In the records below, begin at the line containing "from the windows." and end at the line containing "## What to carry to other kernels"; quote every line in that span exactly, including both boundary lines, and no others.

Task material
===============

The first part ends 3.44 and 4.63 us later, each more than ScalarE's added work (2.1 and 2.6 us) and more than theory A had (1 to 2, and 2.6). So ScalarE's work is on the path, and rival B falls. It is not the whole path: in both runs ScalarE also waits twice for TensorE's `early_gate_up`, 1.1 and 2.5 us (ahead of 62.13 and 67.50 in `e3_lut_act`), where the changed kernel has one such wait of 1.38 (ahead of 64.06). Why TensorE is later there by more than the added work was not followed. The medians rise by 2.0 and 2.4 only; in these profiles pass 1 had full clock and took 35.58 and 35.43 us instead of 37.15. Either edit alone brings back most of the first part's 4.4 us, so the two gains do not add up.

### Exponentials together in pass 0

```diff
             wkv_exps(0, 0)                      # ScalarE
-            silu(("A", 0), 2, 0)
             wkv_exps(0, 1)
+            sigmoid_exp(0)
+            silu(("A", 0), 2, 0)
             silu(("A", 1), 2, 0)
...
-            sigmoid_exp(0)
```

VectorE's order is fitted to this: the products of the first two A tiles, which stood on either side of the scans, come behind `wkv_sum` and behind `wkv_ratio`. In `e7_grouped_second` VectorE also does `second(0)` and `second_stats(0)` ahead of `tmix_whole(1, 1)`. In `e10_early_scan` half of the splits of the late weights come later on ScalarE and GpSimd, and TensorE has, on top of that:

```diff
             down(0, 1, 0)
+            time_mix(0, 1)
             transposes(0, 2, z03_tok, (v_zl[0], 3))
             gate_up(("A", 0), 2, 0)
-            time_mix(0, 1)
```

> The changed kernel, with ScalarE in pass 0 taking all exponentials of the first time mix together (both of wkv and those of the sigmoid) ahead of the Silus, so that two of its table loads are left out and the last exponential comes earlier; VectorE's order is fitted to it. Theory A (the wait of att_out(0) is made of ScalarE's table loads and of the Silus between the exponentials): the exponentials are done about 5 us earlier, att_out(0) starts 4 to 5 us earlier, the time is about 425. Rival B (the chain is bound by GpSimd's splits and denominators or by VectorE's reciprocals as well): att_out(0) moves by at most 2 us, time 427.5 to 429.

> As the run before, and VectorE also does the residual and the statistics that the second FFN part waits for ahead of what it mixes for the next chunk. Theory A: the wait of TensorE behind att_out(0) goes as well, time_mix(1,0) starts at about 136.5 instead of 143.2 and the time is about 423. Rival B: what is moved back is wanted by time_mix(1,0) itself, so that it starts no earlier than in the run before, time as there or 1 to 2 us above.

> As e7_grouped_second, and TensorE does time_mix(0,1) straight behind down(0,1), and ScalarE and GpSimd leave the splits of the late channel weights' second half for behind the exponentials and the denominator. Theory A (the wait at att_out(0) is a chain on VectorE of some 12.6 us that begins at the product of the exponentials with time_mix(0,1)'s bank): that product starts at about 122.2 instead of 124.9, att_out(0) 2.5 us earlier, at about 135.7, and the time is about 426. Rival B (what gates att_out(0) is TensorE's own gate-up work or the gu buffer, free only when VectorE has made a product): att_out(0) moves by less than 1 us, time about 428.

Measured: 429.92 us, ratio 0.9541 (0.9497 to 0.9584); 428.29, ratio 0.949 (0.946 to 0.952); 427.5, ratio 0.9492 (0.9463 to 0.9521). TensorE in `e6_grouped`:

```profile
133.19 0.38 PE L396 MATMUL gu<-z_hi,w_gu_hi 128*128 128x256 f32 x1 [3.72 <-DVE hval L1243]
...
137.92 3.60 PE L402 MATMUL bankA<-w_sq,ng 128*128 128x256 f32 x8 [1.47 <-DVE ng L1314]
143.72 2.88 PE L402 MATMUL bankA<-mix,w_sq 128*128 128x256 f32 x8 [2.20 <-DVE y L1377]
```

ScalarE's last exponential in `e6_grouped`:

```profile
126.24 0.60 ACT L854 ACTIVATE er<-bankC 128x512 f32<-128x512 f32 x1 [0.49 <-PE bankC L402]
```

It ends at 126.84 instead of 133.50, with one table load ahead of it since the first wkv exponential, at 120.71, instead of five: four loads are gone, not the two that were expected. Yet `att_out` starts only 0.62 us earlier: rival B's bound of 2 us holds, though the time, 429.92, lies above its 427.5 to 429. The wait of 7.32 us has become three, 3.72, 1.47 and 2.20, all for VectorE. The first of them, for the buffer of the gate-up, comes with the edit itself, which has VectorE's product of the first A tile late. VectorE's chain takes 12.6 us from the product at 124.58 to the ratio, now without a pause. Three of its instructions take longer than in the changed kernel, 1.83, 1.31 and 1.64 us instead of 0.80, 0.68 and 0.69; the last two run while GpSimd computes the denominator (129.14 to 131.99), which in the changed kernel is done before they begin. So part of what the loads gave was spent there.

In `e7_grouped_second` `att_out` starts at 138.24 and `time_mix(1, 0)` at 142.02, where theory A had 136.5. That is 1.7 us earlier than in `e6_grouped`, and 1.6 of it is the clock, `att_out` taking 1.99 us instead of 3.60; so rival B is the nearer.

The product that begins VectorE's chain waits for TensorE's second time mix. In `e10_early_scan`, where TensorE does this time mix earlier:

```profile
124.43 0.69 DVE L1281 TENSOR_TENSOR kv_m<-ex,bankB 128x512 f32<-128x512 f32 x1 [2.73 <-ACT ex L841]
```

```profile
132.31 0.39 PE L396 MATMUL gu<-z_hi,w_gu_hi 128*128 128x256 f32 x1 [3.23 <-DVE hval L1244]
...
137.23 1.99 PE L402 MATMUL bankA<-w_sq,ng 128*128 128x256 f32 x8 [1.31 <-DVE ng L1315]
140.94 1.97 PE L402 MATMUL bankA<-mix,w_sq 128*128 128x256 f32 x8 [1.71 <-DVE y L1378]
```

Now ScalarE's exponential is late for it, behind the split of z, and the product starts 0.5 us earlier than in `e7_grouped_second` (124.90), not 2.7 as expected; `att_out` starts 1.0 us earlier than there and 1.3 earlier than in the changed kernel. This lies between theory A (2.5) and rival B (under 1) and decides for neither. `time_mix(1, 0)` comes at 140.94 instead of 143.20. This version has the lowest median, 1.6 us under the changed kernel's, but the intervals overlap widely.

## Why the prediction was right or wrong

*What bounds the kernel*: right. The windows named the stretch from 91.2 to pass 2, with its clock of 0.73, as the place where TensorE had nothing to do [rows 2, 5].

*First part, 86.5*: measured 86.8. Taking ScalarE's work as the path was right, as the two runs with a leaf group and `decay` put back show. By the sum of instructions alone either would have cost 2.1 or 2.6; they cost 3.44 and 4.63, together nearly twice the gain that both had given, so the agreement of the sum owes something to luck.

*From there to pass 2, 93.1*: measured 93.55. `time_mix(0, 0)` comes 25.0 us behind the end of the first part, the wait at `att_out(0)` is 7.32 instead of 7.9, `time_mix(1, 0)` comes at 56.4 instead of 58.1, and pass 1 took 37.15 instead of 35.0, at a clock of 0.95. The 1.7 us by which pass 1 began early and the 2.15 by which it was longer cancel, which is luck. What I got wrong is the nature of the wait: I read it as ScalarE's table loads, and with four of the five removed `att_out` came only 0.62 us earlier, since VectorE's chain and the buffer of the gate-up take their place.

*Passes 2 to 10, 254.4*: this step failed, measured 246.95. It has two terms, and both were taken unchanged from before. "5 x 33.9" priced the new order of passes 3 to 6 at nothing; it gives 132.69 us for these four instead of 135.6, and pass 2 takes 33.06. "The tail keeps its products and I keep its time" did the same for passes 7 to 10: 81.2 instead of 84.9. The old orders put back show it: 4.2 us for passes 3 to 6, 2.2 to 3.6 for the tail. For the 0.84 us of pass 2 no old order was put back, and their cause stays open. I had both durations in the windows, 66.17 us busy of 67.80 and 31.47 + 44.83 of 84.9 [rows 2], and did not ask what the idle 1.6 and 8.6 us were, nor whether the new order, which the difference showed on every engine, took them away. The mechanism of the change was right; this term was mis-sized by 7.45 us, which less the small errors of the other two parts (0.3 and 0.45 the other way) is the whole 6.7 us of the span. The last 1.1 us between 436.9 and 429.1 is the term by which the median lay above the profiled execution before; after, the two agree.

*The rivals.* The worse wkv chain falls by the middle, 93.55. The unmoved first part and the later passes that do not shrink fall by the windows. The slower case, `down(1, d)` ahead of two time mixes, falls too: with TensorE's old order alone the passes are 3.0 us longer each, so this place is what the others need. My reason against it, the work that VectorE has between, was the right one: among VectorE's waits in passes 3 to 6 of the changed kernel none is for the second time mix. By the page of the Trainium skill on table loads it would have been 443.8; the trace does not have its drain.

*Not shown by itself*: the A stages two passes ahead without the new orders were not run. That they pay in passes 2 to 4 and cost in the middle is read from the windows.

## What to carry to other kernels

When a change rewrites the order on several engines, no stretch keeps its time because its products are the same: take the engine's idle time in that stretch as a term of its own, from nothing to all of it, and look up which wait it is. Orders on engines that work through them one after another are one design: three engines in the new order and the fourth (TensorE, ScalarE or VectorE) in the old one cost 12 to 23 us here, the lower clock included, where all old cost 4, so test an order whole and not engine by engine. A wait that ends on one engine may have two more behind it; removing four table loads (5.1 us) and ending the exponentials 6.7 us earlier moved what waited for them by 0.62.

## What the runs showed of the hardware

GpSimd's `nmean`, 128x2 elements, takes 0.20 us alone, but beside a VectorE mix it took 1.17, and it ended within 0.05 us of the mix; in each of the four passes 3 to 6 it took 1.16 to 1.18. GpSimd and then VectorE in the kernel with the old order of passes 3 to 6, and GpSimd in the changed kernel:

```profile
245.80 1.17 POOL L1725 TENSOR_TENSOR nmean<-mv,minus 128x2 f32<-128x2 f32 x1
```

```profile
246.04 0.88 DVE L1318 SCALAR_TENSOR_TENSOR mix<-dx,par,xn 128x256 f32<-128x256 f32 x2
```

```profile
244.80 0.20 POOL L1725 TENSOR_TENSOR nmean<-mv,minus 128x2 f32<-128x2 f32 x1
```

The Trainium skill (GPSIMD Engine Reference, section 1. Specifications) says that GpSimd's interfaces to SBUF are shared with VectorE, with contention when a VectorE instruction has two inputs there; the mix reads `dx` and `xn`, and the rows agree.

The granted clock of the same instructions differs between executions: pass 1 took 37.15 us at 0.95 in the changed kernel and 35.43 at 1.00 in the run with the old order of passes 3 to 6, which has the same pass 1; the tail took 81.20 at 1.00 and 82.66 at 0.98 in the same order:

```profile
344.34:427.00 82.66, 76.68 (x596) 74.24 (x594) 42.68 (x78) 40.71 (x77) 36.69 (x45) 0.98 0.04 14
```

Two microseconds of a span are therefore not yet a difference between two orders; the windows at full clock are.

===============

Finished exercise
*Not shown by itself*: the A stages two passes ahead without the new orders were not run. That they pay in passes 2 to 4 and cost in the middle is read from the windows.

## What to carry to other kernels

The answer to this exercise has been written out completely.